The required output is the exact run of lines below that opens at the line with "qk_hi_done.value(g, c + 1))" and closes at the line with "c, :].bitcast(F32), ALU.mult, ALU.subtract)\".

──────────

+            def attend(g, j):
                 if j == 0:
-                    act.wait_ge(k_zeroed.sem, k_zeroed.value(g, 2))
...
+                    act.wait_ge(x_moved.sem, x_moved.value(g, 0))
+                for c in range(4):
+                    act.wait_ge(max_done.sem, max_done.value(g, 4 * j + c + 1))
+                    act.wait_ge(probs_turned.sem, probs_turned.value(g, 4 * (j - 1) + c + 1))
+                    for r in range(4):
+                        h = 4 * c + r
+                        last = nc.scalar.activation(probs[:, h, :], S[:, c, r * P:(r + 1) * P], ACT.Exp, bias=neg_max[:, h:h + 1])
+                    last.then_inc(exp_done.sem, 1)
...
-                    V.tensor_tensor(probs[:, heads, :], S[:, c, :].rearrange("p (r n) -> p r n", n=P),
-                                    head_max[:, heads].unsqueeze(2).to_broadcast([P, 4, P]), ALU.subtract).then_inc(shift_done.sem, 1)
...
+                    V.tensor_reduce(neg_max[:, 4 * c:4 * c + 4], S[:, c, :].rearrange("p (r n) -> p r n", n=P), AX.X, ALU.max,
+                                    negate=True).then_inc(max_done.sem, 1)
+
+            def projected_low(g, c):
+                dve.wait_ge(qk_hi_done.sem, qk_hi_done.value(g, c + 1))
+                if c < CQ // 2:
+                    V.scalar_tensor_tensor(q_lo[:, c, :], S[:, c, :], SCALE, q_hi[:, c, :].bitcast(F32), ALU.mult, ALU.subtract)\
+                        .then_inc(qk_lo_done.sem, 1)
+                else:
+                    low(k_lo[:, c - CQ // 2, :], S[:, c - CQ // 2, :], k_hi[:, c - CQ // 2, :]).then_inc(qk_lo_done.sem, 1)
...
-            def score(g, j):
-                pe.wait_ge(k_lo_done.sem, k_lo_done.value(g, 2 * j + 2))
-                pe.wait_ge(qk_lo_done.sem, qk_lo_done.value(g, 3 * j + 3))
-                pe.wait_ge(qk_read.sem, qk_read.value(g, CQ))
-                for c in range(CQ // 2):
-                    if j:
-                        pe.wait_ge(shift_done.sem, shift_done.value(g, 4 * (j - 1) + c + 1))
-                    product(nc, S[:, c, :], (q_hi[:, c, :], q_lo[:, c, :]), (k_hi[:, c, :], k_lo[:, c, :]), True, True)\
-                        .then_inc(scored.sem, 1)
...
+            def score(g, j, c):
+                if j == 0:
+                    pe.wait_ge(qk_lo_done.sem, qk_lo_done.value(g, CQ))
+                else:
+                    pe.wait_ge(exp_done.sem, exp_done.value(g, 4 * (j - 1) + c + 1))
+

──────────

### [Task answer]
+                dve.wait_ge(qk_hi_done.sem, qk_hi_done.value(g, c + 1))
+                if c < CQ // 2:
+                    V.scalar_tensor_tensor(q_lo[:, c, :], S[:, c, :], SCALE, q_hi[:, c, :].bitcast(F32), ALU.mult, ALU.subtract)\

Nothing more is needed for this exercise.